Il n’y a là aucune fatalité. Ce genre d’anticipation distrait, par contre, de problèmes que posent le développement et le déploiement d’IAs dont la phase de « test » risque bien de durer pendant toute leur durée de vie. Les IAs de type ChatGPT ont été déployés sans avoir passé aucun des tests (robustesse, fiabilité, innocuité…) s’imposant normalement aux produits industriels avant toute mise sur le marché. Cet «exceptionnalisme numérique » ne se justifie que par une idéologie de l’innovation déconnectée de toute idée de progrès social, et qui tend à faire négliger tout principe de responsabilité, de précaution, de « soutenabilité ». Cela atteste, surtout, l’irresponsabilité des entreprises conceptrices de ces systèmes, du très faible niveau de réticence du public à l’égard de tout type d’innovation technologique malgré les risques (désinformation, cybersécurité, atteintes à la protection de la vie privée, propriété intellectuelle, automatisation du plagiat…)

Dans le monde de la justice, qu’on estime souvent l’un des plus exposés (en Estonie, par exemple, on a mis en place un juge robot pour les litiges mineurs). Imaginez-vous une place prééminente de l’intelligence artificielle dans ce milieu ?

Les juristes ont toutes les raisons du monde de se défier de systèmes qui sont certes capables de synthétiser une très vaste diversité de signaux numériques, mais incapables de conférer un sens quelconque au résultat de cette synthèse. Si la recherche par mots clés dans les bases de données de la législation et de la jurisprudence est essentiel au travail du juriste, elle ne suffit jamais à produire une plaidoirie ni une décision de justice, tout simplement parce que ni l’interprétation, ni le jugement ne sont réductibles au résultat d’un calcul fondé sur la détection quantitative, statistique, d’occurrences de mots à la suite les uns des autres. D’autant qu’étant pré-entraînés sur des vastes ensembles de données reflétant passivement les rapports de force et de domination endémiques dans la société, les algorithmes ont eux aussi tendance à reproduire plutôt qu’à amender l’état de fait. Seule l’interprétation courageuse des juges peut à cet égard faire évoluer la normativité vers un idéal de justice irréductible à l’optimisation d’un état de fait.

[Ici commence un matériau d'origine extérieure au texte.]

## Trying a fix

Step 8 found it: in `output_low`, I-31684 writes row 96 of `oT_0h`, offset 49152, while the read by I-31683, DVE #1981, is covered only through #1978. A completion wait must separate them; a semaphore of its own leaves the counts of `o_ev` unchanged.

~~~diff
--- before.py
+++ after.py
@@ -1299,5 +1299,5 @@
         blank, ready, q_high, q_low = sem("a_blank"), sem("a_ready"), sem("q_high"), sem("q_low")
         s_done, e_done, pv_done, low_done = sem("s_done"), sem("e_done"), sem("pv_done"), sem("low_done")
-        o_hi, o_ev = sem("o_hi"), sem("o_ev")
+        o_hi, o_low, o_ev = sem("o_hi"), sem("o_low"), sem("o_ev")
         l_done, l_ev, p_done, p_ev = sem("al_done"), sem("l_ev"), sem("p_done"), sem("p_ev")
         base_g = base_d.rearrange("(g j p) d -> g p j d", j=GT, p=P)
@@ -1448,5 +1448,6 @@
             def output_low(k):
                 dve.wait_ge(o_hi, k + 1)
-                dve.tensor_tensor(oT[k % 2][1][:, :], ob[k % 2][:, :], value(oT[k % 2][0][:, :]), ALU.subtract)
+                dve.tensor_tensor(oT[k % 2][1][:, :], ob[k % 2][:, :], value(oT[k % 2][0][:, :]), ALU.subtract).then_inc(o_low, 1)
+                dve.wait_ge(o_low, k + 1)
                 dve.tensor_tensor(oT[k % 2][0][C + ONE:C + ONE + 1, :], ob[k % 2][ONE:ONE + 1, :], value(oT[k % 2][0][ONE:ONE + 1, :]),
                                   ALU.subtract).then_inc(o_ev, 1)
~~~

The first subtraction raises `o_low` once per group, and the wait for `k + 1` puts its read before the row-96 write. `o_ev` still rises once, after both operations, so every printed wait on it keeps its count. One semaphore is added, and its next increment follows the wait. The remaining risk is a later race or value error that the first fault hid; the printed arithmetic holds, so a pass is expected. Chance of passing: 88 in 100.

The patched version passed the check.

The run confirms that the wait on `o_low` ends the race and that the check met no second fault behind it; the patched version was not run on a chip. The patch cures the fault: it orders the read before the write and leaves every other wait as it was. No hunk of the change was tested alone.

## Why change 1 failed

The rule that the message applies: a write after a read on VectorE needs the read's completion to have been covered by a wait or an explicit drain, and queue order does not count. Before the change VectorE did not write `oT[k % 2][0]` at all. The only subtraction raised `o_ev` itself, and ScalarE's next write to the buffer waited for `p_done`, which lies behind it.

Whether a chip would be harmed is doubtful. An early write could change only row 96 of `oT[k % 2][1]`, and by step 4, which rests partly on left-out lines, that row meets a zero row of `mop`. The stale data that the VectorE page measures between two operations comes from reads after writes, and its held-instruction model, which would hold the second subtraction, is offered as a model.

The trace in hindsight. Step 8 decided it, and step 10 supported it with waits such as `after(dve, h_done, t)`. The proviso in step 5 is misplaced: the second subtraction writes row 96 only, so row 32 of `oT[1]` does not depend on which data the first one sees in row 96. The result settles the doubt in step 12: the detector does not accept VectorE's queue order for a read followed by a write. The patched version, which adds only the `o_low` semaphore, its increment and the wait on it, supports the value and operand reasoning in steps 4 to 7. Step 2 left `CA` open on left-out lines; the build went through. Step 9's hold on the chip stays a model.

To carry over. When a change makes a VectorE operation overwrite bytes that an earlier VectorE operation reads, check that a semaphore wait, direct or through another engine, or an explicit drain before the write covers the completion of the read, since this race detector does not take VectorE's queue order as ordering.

Voyez-vous des impacts positifs de l’IA ?

Avec cette « seconde vague » d’IA transformatrice – comme les Generative Pre-trained Transformers (GPTs) -, les algorithmes ne se contentent plus d’ordonnancer un monde préexistant, ils génèrent ou créent de nouveaux « objets » (textes, images, sons, vidéos) au départ de très grands ensembles de données. N’importe qui peut à présent faire produire des « œuvres » par l’IA et ce n’est pas un mal en soi, mais face à cette prolifération, tous les métiers qui requièrent l’interprétation et l’évaluation gagnent encore un peu plus en importance.